Sunday, November 24, 2024
28.0°F

Artist works with students

by Heidi Desch / Whitefish Pilot
| May 30, 2012 8:44 AM

The students were on their third day of painting landscapes. They had painted the sky, mountains and a field for the background and were concentrating on the animals, a cabin or a stream that would make the scene their own.

Seventh and eighth graders at Whitefish Middle School worked diligently last week to complete their work. Professional artist Nick Oberling walked around the room watching the students work.

Oberling took the first two days to help students create a basic landscape that would set the stage for them to make the work personal.

“Everybody is different in what they want in a landscape,” he told students. “There’s no one that’s better or worse than another. I’ve given you the generic and now you have to decide on the specifics you want.”

The students had a palette full of paints, but there was no brown. How do we get that, they asked.

“Mix yellow, blue and red,” Oberling instructed. “You can make every kind of brown there is.”

Oberling is a landscape painter whose work is displayed in museums across Montana and the United States. Much of his work focuses on Montana and Glacier National Park.

Oberling told the students about when he was a young artist first starting out. He would take breaks from his day job in New York City and head to Central Park to sketch trees.
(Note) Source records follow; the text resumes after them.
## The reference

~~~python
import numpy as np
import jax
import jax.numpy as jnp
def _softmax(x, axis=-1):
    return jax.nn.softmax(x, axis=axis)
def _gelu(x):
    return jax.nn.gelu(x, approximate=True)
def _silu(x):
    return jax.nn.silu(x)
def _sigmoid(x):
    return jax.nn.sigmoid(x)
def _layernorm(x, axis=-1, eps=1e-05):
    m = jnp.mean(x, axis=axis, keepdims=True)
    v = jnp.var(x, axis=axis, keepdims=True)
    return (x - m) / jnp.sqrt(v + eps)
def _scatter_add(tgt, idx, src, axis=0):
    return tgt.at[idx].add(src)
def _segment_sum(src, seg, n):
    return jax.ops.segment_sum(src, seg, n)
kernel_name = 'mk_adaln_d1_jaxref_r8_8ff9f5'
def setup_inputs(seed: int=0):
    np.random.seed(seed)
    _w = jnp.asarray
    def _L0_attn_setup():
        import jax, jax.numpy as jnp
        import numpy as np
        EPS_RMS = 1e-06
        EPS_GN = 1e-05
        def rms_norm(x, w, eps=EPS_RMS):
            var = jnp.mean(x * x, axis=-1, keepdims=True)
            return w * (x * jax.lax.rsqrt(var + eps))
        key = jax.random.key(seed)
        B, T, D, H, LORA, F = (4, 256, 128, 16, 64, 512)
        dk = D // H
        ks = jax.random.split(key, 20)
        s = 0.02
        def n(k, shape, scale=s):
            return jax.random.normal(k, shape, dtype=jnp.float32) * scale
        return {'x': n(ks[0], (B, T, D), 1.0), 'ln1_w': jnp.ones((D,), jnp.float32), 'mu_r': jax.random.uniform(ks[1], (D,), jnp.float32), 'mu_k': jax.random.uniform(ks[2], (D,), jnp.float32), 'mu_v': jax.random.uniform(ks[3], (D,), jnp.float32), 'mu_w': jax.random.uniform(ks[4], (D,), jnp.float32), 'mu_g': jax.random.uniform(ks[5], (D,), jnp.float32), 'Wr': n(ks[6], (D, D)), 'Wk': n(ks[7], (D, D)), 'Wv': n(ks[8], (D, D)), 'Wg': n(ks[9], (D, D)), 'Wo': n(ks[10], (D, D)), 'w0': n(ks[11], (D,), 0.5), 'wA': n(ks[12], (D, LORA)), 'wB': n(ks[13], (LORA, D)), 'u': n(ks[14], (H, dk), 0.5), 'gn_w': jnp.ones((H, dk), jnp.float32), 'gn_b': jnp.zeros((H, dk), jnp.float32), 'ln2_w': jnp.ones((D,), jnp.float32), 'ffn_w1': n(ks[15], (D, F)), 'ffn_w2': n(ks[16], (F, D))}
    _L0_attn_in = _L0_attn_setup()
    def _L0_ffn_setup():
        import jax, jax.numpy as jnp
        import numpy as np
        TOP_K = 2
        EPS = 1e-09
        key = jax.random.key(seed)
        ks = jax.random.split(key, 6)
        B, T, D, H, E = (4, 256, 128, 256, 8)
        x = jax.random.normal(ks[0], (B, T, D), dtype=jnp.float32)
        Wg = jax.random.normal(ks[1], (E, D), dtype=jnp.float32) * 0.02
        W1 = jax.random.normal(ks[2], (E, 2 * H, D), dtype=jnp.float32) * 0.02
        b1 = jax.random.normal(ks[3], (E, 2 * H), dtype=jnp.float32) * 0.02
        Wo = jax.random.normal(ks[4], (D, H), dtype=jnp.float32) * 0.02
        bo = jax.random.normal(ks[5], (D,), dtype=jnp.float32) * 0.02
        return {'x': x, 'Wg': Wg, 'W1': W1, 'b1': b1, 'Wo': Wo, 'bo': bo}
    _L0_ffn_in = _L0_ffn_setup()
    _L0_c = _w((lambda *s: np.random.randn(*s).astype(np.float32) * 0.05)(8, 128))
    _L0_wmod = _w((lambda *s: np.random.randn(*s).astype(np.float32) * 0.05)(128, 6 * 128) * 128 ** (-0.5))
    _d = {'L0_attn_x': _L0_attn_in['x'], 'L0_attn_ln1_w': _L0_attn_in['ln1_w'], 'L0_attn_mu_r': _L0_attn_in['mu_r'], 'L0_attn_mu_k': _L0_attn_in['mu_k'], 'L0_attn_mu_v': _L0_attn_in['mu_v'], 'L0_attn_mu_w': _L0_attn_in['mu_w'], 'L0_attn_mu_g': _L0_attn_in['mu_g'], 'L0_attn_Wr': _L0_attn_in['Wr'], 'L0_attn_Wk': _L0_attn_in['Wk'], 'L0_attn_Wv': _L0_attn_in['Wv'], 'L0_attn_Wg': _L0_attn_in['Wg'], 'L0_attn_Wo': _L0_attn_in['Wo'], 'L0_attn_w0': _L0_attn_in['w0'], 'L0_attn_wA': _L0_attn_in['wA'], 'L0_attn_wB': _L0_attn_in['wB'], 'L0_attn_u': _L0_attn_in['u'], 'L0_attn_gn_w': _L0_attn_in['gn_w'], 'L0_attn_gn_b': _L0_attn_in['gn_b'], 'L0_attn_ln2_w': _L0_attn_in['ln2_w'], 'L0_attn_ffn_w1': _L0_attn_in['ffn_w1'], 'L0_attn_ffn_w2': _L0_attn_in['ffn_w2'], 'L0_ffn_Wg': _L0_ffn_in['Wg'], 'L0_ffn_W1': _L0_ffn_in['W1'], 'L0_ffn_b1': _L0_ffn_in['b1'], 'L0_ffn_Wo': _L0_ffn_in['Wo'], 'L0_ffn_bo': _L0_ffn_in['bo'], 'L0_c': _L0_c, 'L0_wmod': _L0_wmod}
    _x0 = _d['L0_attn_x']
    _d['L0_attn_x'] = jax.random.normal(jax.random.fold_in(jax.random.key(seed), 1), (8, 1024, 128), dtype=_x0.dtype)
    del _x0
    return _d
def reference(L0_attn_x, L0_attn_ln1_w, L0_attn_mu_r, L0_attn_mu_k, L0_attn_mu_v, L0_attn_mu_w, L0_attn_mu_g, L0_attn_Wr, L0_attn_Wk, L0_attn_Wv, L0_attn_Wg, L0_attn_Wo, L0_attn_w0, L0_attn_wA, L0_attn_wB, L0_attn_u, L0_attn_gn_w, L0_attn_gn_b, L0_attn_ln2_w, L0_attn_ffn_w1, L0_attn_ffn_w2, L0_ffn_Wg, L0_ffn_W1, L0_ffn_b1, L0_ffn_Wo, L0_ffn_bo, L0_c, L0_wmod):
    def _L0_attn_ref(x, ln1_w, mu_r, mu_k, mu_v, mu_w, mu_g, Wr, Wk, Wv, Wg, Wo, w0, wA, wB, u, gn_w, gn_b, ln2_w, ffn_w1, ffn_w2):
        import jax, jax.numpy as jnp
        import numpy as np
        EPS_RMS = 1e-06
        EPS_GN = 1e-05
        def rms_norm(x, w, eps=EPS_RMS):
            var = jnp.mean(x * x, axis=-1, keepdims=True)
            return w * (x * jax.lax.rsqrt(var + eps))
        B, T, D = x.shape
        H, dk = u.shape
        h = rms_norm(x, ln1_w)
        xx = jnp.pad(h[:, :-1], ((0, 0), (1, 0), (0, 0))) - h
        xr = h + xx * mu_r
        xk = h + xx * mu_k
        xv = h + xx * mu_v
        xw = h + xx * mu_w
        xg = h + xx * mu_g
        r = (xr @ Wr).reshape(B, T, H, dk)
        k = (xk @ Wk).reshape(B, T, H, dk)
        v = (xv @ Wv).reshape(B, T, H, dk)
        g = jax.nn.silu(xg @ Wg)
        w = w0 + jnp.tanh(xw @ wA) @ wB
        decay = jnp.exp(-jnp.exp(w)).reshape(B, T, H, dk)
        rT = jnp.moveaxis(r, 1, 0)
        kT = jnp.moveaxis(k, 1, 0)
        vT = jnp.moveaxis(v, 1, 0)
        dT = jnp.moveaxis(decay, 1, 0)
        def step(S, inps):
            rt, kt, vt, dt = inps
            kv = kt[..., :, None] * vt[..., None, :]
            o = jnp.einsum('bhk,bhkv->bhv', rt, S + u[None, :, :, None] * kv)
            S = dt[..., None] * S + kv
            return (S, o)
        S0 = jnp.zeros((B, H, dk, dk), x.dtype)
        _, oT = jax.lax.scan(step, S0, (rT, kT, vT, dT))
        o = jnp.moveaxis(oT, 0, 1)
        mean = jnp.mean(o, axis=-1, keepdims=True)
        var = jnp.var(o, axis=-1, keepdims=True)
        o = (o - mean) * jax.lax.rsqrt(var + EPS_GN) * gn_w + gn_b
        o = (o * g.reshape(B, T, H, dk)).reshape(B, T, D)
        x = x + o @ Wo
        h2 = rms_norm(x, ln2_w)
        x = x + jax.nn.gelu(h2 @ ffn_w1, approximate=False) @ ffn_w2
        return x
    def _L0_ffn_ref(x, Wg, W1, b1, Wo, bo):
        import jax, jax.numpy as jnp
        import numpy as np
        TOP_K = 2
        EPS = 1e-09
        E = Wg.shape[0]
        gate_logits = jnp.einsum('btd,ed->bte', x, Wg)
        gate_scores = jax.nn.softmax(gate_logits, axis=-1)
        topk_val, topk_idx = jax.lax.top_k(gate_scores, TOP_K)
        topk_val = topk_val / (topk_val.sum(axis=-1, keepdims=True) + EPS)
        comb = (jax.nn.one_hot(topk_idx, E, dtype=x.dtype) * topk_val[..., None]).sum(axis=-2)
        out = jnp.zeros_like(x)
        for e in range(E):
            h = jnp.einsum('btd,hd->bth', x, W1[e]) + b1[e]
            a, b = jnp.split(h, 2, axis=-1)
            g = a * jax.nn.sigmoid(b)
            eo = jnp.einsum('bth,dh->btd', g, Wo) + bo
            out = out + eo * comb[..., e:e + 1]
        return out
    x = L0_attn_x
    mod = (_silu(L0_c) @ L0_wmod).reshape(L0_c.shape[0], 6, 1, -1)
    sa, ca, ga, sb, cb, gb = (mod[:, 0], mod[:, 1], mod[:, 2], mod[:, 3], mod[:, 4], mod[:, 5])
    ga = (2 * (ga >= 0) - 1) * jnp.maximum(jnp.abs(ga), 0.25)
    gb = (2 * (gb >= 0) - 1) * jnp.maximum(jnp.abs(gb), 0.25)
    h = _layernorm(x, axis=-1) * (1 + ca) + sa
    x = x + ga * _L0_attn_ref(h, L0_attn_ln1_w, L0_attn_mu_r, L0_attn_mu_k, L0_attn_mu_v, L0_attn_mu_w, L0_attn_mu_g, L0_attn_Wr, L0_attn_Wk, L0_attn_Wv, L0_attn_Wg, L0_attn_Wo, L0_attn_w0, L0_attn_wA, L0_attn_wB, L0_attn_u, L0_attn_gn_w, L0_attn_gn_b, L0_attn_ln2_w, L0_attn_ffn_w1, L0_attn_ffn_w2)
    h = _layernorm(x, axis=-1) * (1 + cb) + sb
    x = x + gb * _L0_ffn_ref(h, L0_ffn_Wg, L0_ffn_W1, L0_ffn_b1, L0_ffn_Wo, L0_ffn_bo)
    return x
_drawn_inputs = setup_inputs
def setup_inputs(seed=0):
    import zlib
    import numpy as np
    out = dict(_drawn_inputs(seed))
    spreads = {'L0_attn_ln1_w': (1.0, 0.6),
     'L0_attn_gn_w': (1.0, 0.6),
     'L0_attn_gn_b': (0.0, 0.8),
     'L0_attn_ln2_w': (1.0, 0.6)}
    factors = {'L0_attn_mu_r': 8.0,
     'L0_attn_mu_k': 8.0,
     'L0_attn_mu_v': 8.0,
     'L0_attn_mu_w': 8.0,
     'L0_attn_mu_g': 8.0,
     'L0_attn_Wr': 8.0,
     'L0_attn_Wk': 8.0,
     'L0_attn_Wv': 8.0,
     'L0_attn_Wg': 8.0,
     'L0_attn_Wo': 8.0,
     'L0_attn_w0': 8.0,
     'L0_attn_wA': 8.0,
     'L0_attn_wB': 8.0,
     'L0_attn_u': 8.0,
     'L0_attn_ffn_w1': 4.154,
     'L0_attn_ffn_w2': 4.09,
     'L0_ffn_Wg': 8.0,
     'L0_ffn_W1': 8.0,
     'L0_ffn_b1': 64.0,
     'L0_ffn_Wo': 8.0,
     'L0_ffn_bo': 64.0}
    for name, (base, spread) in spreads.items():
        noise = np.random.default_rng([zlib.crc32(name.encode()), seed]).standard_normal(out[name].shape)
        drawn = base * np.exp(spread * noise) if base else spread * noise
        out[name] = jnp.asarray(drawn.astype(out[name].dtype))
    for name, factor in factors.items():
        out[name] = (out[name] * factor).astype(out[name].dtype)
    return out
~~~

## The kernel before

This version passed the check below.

“I wanted to be out in nature and in that world,” he said. “Even though I had to work I still wanted to be involved in art.”

A grant from the Whitefish Community Foundation to the Hockaday Museum of Art provided the funding for the art program that brought Oberling into the classroom.

Kathy Martin, director of education at the Hockaday, said the funding allows the museum to bring art to the students.

Martin brings in artwork for sixth graders to see and learn about. Then in seventh and eighth grade they get the chance to spend time working with a professional artist.

“It allows them to make a connection between the picture on the wall and the people who paint them,” said Martin.

Oberling said he works to teach students that creating art work is more than copying a photograph. It’s about creating an atmosphere and recreating those things in nature that are too subtle for a picture to capture.

“I want people to be aware that they can paint even if it’s just for fun,” he said. “I had a great teacher and working in the classroom lets me relay that to the next generation.”